In early 2018 i've uploaded here an equivalent 70-page booklet containing a lengthy annotated bibliography on Chan / Zen / Seon / Thien Buddhism , as an adjunct to my forthcoming encyclopedic tome on this same multi-faceted subject, the Liberating Zen Sourcebook (hopefully available as a digital book in late 2018).

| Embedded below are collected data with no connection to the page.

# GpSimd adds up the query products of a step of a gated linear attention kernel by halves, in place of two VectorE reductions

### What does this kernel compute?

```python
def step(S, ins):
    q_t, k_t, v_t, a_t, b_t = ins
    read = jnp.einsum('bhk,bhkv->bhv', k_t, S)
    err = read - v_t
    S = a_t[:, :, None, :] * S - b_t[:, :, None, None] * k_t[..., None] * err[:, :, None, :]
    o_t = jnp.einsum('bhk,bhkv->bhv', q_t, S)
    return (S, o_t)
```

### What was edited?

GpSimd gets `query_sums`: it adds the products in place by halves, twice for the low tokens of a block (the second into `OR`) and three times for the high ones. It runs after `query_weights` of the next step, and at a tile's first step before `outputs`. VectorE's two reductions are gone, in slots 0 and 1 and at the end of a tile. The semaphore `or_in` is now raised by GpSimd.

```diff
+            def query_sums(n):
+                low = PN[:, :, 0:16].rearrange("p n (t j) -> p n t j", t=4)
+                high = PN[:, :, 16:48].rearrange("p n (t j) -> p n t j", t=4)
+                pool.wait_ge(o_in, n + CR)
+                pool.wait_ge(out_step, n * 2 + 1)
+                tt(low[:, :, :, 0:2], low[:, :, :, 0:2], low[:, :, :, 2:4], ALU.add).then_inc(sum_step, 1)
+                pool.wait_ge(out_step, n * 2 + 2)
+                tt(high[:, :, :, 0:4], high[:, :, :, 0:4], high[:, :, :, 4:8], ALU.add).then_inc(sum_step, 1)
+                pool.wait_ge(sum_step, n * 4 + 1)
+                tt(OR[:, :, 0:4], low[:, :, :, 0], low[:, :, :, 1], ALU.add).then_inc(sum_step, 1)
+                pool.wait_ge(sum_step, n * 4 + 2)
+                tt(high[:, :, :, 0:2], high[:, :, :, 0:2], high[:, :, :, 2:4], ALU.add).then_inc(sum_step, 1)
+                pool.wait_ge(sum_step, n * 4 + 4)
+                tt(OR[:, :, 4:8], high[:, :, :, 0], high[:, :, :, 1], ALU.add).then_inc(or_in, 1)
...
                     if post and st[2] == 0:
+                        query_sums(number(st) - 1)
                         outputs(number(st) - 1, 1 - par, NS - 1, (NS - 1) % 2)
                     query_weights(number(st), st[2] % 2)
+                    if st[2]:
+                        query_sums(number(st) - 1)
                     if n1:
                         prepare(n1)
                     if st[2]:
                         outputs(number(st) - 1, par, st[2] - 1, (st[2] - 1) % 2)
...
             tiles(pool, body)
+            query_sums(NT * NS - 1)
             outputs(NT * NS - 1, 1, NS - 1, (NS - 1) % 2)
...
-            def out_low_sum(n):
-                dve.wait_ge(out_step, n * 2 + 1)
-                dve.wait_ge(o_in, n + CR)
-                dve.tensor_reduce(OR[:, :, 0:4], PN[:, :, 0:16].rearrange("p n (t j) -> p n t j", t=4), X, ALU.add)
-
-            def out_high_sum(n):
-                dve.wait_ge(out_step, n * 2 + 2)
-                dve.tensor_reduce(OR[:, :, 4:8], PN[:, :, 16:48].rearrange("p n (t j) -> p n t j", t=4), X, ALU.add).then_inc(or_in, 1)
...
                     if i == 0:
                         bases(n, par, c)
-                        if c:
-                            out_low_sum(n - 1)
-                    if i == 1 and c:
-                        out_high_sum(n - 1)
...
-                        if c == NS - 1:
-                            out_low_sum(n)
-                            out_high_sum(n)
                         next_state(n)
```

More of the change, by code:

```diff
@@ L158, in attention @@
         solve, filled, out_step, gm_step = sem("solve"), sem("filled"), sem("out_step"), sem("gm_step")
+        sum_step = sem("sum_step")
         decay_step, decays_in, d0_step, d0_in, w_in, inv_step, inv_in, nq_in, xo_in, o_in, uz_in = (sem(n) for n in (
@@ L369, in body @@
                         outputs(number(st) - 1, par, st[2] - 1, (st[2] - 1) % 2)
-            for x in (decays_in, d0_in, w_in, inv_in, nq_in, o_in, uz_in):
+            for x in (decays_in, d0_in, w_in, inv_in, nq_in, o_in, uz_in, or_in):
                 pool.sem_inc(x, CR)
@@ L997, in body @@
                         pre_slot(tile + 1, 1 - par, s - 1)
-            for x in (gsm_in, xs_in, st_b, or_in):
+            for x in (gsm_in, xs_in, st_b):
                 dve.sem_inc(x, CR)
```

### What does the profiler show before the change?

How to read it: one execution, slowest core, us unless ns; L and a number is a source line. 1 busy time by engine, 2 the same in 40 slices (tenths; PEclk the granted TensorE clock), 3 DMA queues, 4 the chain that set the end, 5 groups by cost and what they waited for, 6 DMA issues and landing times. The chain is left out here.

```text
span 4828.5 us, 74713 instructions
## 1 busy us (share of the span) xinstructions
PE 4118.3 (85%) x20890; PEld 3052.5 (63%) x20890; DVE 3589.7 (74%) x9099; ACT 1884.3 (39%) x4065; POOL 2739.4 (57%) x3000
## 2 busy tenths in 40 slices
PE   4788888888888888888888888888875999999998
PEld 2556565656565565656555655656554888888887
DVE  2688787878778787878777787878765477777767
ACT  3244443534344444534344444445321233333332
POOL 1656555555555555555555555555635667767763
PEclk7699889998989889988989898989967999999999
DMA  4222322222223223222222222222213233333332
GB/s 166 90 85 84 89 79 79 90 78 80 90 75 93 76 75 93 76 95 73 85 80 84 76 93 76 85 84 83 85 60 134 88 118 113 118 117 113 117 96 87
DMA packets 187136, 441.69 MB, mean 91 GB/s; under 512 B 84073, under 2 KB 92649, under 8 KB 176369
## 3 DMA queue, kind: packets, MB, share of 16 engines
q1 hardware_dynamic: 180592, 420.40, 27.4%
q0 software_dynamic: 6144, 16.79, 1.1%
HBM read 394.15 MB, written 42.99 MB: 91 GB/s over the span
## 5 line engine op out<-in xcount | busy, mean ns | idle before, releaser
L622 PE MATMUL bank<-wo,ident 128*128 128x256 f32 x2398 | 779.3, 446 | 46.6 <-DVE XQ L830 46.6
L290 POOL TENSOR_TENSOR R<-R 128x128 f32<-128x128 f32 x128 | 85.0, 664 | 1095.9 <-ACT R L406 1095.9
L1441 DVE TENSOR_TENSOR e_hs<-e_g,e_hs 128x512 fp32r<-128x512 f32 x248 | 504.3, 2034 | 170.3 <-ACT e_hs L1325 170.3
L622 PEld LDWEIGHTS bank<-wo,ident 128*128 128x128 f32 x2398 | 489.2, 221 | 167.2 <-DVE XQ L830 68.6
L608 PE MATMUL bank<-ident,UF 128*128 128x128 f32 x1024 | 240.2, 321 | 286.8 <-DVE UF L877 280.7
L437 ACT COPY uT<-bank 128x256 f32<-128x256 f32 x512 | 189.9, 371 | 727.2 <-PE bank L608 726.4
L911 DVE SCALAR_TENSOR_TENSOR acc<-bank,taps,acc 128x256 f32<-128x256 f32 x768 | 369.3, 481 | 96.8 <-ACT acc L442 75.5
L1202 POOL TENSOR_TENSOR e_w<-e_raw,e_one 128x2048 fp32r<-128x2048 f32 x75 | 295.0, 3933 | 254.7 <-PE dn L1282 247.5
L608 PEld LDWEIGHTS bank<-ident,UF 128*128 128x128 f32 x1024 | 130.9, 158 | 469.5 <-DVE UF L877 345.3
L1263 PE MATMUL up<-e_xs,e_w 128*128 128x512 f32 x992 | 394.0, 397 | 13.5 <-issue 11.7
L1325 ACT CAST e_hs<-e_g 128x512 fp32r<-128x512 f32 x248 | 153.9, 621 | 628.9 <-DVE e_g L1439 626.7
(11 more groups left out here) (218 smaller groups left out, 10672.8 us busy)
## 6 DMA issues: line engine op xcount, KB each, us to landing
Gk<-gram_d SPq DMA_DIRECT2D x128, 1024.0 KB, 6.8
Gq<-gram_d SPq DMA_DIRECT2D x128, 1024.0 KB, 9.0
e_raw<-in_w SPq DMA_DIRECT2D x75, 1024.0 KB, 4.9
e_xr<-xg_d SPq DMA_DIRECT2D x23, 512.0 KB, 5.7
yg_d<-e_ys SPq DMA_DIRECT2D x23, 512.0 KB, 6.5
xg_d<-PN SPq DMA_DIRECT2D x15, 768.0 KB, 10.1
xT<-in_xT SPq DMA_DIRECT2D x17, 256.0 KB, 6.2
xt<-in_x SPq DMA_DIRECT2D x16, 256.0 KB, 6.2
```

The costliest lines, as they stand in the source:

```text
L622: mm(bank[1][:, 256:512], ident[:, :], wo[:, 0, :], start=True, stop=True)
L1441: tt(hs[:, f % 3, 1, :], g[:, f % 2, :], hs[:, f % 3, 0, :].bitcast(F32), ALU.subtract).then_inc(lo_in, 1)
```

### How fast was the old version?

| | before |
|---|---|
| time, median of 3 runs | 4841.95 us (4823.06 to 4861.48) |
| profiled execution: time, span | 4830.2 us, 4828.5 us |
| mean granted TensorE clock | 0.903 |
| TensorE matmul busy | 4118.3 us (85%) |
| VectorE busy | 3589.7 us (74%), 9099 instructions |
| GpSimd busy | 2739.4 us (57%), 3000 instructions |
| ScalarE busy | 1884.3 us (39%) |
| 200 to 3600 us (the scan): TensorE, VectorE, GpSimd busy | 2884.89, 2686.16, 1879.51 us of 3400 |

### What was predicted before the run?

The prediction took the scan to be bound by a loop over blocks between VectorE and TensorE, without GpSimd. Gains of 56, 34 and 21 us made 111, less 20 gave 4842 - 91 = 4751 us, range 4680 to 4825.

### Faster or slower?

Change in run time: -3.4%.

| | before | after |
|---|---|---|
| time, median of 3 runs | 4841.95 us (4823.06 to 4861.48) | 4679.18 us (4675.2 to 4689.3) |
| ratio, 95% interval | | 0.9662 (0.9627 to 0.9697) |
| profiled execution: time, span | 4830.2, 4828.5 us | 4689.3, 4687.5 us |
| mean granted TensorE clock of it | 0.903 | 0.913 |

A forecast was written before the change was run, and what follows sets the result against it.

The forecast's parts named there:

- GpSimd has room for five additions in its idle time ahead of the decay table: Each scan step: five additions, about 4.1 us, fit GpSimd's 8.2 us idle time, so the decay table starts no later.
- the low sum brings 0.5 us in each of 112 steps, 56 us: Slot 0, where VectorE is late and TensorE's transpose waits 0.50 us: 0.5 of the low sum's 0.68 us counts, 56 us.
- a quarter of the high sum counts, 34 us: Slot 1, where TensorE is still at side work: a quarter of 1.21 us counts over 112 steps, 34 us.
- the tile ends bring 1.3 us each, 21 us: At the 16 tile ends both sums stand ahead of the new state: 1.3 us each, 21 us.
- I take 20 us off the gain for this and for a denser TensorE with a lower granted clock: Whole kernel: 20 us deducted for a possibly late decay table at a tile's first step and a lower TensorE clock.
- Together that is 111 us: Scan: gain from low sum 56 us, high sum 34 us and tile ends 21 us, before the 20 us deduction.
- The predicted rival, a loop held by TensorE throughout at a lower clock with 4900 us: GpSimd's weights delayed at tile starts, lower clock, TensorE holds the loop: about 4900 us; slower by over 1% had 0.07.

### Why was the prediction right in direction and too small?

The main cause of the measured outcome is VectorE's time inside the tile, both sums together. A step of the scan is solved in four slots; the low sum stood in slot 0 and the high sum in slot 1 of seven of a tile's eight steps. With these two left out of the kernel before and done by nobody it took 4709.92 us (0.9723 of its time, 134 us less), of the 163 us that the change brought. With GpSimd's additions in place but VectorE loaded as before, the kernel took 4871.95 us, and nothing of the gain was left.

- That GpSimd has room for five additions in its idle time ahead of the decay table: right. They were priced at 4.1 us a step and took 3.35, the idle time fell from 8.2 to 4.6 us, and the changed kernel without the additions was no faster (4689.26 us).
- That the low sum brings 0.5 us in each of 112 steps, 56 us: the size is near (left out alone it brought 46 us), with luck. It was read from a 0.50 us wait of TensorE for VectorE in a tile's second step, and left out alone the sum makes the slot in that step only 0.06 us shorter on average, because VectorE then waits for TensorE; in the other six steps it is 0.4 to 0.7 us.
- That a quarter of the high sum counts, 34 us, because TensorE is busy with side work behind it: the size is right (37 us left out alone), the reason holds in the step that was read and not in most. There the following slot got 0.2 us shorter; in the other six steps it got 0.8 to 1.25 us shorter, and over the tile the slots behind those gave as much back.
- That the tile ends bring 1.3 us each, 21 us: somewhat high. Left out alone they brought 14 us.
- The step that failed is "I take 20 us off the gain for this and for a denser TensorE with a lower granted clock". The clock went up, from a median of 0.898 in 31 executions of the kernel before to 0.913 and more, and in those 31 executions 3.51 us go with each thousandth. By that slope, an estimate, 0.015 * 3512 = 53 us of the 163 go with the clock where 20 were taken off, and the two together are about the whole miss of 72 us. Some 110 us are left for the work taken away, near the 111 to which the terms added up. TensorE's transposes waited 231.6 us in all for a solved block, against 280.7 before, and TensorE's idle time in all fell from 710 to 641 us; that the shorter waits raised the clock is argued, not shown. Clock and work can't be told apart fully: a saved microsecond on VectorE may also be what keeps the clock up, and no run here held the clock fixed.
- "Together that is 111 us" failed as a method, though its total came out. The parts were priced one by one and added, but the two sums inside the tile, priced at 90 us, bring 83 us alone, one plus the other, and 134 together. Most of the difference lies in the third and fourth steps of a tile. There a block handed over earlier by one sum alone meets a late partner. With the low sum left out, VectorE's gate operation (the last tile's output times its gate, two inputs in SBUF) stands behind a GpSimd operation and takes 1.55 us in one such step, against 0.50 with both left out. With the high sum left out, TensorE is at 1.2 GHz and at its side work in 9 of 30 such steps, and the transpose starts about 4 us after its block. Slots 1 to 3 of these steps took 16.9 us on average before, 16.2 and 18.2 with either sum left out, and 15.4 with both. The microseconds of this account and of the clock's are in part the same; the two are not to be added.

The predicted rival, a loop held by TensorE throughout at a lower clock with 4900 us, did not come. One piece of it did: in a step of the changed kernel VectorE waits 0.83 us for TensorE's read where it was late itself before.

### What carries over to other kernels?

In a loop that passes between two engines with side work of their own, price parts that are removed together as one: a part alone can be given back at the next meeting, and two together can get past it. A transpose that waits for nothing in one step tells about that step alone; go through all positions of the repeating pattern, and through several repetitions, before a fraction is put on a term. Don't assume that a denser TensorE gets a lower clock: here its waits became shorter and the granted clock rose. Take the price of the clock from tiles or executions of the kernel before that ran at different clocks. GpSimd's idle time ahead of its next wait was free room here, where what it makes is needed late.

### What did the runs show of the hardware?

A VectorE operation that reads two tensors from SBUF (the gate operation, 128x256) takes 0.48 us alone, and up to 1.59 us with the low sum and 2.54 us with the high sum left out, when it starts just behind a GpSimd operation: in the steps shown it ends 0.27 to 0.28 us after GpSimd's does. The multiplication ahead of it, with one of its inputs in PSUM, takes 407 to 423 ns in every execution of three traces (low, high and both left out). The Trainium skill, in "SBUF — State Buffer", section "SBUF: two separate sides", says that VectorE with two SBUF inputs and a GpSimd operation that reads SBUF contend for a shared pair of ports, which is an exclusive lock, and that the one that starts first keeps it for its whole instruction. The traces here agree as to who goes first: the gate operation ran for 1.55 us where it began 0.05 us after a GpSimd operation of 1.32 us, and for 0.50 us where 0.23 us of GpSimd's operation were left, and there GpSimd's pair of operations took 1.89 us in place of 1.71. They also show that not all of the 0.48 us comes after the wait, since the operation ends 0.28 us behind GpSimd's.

For more information on Hinduism and Buddhism, you may read the first few sections of an old paper I drafted in 1980 on Philosophy & Psychology, East & West --specifically, the opening sections featuring the Hindu Vedanta and Samkhya-Yoga systems, and aspects of Buddhism. You can also get a more recent and fairly brief but detailed overview of the ancient origins of the nondual Hindu Vedanta tradition in the first part of a paper also posted at our Nondual Spirituality section, but which I'll link here, too: Nondual Awakening, Its Source and Applications. I would like to upload many more essays on the lives and teachings of saints and sages from Buddhism and Hinduism and other traditions of India. But because of the considerable time it takes to upload these items to the web with HTML coding, formatting, etc., the vast treasure of materials I've created on these Hindu, Buddhist, Jaina, Tantric, Sant and Sikh sages and saints is primarily being channeled into our upcoming twin book-volumes, India's Sages and India's Sages Source Book, available in the future; see the announcement and more details at the section for our Wake Up Press.

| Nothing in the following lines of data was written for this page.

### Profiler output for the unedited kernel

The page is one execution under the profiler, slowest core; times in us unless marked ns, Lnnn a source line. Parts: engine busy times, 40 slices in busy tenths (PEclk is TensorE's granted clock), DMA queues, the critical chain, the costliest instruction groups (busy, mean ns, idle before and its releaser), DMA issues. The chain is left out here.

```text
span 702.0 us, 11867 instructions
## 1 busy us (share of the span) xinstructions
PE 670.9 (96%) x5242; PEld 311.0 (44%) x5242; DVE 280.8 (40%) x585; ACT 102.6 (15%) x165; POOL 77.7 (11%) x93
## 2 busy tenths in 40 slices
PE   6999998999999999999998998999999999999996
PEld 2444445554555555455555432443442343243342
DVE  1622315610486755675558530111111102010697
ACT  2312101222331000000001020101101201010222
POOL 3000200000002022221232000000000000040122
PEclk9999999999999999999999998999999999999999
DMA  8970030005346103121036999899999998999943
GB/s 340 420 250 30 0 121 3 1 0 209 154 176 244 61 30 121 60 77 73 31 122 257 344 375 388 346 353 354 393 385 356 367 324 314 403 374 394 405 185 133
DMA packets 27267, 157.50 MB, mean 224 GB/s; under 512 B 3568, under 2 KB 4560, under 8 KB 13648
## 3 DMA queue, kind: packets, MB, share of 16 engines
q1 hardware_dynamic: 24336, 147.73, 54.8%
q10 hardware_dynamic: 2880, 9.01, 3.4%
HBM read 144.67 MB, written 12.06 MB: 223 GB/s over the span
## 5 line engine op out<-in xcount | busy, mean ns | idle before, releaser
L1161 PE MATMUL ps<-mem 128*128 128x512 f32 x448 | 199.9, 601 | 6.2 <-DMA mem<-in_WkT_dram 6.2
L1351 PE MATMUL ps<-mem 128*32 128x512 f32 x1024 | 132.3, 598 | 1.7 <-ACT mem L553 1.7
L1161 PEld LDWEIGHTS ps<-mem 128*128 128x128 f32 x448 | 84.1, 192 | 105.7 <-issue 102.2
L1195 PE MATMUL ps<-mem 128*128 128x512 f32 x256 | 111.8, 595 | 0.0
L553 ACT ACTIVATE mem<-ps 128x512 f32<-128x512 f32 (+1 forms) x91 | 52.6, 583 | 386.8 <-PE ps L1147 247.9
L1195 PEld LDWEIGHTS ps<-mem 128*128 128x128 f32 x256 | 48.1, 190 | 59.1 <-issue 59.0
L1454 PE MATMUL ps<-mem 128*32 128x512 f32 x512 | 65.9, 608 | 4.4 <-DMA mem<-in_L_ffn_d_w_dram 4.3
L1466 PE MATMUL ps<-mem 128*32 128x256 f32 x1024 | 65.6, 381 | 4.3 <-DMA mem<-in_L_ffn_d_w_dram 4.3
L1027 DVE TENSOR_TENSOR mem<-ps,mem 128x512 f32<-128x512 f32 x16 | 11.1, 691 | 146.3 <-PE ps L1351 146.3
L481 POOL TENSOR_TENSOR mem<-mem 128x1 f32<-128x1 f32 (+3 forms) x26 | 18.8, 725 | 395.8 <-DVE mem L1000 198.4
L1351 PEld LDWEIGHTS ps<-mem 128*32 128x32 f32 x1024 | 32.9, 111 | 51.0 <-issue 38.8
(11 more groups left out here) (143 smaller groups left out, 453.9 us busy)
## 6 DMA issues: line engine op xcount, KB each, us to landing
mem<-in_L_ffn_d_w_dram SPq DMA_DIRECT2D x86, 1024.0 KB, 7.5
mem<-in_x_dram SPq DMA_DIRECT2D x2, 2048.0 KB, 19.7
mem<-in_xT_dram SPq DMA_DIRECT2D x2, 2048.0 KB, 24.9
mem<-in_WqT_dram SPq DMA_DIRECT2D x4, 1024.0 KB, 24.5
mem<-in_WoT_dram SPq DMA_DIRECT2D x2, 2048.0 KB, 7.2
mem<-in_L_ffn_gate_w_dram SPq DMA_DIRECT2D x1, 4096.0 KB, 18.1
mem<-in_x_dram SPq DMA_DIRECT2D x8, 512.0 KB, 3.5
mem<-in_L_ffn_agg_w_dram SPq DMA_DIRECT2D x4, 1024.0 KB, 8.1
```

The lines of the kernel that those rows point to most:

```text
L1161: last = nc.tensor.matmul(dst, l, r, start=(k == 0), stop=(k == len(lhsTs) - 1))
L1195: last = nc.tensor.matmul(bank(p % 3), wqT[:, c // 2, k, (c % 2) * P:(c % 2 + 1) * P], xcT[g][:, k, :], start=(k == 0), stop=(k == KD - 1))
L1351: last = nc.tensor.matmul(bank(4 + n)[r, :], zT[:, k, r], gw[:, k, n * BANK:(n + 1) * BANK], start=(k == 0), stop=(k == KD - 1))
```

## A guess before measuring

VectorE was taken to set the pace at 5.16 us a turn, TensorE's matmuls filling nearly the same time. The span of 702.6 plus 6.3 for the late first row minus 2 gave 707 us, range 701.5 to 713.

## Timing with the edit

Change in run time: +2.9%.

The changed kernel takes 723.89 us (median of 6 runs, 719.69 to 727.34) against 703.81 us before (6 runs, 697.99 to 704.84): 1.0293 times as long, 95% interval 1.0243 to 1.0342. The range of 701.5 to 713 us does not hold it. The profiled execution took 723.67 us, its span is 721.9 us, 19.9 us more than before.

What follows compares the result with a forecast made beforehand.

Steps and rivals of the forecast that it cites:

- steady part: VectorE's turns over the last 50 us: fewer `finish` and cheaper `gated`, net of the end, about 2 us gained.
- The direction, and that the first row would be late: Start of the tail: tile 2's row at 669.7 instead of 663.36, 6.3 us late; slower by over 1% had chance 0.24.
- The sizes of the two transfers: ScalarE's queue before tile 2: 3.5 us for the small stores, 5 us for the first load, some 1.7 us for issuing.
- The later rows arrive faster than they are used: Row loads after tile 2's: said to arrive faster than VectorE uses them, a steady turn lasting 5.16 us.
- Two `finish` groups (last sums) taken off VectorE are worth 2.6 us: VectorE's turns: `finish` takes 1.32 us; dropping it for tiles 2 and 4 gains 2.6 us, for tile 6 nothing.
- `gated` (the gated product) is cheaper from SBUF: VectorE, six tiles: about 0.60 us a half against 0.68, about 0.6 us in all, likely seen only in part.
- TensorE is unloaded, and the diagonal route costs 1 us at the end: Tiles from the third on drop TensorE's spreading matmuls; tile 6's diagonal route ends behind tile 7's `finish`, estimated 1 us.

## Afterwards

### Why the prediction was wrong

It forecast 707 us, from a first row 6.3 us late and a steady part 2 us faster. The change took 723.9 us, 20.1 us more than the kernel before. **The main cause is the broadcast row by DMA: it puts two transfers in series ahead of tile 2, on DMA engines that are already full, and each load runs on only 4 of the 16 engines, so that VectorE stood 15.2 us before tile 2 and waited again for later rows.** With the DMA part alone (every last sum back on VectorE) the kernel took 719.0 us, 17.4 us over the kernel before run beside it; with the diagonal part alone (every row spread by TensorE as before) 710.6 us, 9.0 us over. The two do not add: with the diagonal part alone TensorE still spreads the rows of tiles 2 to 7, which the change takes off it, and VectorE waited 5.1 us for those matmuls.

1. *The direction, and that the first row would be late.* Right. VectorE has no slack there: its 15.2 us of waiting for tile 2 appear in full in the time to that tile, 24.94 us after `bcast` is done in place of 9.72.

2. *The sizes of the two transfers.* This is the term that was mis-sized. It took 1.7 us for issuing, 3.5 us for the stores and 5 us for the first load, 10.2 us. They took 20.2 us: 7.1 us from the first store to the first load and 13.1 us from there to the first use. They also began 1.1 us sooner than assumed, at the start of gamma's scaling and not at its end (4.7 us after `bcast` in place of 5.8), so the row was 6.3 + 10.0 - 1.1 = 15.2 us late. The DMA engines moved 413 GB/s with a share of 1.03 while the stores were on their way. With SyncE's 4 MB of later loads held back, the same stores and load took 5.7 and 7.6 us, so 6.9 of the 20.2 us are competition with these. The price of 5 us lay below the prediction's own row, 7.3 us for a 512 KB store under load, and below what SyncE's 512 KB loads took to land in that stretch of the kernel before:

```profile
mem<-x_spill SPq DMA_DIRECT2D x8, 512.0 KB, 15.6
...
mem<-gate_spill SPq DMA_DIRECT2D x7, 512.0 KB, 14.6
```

Here is some material on our most ancient form of religion, Shamanism and the heavily endangered indigenous tribal people of our world. Much of this essay is an "engaged spirituality" lament over the extinction of these long-standing societies (most of them thousands of years old).

In addition to the various items on religion and spirituality that are being uploaded to this site, in the future we will also have available here some more excerpts beyond what is already included on this page from a final work in Timothy Conway's trilogy to be published at a later date, Our Religions' Future: Truths, Trends & Challenges for Old and New Spiritualities, part of the Spirituality in the New Millennium series.

And while we're mentioning books on religion, spirituality, mysticism, etc., I would in general strongly recommend the works of Professor Huston Smith, the late Prof. Ninian Smart, and the several works of a modern mystic, Swami Abhayananda (Stan Trout), such as his fine overview (with detailed chapters on numerous renowned mystics), History of Mysticism.